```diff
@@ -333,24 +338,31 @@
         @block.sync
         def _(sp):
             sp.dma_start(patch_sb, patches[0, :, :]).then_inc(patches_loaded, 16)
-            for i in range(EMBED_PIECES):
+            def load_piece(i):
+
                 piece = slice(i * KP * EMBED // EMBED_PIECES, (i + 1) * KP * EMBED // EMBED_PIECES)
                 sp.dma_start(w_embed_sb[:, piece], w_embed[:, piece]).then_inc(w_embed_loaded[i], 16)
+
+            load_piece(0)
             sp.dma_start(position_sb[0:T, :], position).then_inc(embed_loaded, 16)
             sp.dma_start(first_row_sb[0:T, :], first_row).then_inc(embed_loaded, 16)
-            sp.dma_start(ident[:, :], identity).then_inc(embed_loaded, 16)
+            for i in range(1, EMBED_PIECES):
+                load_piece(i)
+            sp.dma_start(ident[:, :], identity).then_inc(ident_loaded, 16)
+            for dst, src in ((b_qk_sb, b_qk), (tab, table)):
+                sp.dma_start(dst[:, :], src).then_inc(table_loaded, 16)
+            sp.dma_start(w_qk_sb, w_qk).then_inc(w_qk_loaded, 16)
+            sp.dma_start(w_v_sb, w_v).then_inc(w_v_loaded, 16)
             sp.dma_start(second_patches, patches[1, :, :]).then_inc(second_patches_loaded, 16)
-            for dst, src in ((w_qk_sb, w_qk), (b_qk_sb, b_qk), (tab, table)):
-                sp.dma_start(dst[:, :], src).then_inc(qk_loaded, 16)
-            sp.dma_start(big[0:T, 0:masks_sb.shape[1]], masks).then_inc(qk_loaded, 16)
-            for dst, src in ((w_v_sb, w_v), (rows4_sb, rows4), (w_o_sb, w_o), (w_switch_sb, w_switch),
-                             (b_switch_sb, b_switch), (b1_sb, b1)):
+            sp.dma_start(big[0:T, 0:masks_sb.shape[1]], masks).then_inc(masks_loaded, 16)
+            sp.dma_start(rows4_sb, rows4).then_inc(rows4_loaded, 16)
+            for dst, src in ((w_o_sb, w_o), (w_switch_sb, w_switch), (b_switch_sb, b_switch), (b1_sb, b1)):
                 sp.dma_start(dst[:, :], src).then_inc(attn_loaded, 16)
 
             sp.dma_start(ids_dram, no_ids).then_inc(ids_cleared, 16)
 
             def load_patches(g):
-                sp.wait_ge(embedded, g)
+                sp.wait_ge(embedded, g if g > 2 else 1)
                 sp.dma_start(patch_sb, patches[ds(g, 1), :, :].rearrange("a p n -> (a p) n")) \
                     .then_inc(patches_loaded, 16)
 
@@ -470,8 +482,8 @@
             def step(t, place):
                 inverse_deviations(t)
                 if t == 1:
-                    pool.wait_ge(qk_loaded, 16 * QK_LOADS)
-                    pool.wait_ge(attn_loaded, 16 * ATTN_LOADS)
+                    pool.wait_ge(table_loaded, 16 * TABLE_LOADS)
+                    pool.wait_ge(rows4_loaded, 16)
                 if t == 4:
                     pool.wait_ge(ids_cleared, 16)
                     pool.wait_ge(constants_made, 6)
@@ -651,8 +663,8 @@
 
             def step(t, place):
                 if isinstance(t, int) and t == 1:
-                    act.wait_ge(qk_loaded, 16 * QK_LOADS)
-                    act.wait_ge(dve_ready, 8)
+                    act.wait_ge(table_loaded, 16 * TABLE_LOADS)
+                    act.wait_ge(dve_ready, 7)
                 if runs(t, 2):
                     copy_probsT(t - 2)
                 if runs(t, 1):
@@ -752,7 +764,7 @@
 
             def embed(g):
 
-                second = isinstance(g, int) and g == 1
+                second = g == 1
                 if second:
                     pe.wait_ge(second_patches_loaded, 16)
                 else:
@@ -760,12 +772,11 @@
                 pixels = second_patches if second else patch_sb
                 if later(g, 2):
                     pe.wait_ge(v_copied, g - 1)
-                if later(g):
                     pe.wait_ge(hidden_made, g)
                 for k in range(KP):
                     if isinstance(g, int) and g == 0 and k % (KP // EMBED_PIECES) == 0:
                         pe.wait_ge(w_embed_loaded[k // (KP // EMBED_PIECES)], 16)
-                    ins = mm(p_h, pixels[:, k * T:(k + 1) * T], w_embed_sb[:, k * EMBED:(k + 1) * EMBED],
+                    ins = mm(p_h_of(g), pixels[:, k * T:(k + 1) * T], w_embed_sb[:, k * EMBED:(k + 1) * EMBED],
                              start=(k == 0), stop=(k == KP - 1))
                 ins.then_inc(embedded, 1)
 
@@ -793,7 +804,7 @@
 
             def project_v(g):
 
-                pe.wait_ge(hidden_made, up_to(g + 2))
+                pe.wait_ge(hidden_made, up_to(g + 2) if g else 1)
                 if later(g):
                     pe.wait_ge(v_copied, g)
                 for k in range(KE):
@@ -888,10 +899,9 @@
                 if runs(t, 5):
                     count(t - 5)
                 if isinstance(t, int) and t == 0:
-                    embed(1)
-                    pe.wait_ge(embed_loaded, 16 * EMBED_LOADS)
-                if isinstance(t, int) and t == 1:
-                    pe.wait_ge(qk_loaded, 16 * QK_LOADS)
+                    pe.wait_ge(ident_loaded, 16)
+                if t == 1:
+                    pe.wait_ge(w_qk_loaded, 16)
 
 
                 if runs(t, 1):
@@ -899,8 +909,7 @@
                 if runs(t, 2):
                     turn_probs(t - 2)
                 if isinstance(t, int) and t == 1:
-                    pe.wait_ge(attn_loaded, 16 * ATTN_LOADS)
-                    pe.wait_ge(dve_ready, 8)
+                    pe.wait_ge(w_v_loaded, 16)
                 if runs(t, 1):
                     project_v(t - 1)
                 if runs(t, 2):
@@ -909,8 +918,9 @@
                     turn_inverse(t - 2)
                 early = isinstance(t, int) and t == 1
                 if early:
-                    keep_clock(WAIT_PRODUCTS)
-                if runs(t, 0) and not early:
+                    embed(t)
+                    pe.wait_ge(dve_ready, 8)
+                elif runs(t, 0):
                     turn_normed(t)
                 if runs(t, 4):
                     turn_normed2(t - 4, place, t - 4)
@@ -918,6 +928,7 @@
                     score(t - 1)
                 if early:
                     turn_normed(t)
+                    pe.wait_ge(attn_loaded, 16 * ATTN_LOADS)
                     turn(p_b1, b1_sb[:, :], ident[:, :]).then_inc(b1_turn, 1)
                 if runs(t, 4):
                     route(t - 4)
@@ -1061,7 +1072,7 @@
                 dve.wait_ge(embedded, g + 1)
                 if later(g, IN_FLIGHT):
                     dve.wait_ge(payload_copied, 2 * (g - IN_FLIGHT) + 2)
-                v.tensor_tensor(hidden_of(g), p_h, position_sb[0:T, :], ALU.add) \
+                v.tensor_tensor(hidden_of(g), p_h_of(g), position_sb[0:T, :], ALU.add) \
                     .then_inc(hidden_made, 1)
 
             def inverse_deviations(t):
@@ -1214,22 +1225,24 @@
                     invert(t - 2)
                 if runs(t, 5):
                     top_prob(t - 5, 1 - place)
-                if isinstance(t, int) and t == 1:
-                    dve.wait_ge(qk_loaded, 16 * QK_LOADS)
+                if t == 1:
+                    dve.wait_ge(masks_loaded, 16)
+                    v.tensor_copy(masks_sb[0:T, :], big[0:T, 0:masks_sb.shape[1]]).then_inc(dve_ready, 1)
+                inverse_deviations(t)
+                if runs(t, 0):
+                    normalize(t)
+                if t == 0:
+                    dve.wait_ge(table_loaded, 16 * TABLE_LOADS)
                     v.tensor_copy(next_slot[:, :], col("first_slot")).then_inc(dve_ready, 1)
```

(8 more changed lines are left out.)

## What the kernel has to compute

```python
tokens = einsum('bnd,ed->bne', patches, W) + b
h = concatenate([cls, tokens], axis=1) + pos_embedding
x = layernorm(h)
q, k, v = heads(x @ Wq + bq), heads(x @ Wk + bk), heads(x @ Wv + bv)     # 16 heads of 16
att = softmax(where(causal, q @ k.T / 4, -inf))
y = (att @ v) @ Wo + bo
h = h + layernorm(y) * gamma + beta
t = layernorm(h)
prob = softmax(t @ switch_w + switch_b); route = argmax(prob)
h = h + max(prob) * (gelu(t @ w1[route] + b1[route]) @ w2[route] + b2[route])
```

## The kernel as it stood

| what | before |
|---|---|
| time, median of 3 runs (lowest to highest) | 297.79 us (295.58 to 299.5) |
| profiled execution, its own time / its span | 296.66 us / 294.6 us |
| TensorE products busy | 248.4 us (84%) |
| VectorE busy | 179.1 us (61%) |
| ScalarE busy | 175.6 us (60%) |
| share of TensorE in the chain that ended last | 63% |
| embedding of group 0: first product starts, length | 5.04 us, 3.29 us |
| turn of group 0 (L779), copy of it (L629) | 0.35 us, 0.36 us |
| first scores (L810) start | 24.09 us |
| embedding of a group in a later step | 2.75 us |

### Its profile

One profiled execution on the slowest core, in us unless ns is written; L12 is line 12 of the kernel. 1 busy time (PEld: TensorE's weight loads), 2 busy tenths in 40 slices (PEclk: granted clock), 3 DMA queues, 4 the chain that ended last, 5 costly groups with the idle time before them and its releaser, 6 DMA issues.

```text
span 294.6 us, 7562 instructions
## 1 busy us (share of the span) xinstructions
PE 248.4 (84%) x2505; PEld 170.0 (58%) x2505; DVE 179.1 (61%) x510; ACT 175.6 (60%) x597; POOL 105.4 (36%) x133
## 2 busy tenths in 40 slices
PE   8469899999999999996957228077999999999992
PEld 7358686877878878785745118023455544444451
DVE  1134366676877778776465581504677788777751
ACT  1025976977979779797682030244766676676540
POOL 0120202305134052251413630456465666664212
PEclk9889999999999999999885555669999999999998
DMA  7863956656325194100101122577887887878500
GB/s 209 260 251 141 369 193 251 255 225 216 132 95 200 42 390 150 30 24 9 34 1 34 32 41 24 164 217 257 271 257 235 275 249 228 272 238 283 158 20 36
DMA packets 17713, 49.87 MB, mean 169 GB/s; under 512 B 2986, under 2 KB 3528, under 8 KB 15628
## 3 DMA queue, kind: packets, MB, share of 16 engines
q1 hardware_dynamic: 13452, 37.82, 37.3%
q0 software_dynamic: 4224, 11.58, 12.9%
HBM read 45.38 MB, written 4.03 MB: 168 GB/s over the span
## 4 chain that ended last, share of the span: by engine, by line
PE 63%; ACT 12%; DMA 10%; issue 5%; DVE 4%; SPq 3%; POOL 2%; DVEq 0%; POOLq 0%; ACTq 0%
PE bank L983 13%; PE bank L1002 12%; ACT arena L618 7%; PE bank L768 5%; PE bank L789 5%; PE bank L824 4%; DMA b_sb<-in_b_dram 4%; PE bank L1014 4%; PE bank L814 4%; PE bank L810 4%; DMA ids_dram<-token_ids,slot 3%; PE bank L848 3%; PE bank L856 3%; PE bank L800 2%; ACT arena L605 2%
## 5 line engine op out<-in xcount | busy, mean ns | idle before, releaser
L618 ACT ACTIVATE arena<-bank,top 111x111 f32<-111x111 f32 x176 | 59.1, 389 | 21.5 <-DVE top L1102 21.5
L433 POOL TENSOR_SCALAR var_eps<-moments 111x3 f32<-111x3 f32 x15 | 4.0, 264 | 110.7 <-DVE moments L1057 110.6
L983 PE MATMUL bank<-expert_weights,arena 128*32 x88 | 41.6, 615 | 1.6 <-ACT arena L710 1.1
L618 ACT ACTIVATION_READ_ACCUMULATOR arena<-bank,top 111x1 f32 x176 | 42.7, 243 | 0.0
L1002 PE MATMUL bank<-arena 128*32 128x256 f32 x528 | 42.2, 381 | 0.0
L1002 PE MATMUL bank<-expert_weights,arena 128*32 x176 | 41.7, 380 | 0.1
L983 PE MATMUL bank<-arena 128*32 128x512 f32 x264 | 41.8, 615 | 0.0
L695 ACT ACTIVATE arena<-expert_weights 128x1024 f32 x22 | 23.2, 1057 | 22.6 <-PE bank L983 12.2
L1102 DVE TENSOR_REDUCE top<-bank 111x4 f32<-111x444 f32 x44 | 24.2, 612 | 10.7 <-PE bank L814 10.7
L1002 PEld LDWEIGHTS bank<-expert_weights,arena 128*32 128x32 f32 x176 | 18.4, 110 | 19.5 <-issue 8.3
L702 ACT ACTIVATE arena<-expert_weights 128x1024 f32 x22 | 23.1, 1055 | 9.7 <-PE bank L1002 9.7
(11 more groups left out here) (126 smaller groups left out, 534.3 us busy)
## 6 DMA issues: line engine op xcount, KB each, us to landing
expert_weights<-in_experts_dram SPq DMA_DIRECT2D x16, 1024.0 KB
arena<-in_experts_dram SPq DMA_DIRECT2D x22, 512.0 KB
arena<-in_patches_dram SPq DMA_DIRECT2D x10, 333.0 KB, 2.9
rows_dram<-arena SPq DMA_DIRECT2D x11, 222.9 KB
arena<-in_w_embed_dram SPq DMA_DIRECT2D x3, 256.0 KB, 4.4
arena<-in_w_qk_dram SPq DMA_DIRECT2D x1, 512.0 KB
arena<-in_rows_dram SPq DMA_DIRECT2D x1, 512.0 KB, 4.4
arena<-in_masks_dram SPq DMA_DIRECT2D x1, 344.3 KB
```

..........

> EXERCISE DESCRIPTION: Whenever "ACTIVATE" occurs in a line above, copy that line.

> SOLUTION TO THE EXERCISE:
L618 ACT ACTIVATE arena<-bank,top 111x111 f32<-111x111 f32 x176 | 59.1, 389 | 21.5 <-DVE top L1102 21.5
L695 ACT ACTIVATE arena<-expert_weights 128x1024 f32 x22 | 23.2, 1057 | 22.6 <-PE bank L983 12.2
L702 ACT ACTIVATE arena<-expert_weights 128x1024 f32 x22 | 23.1, 1055 | 9.7 <-PE bank L1002 9.7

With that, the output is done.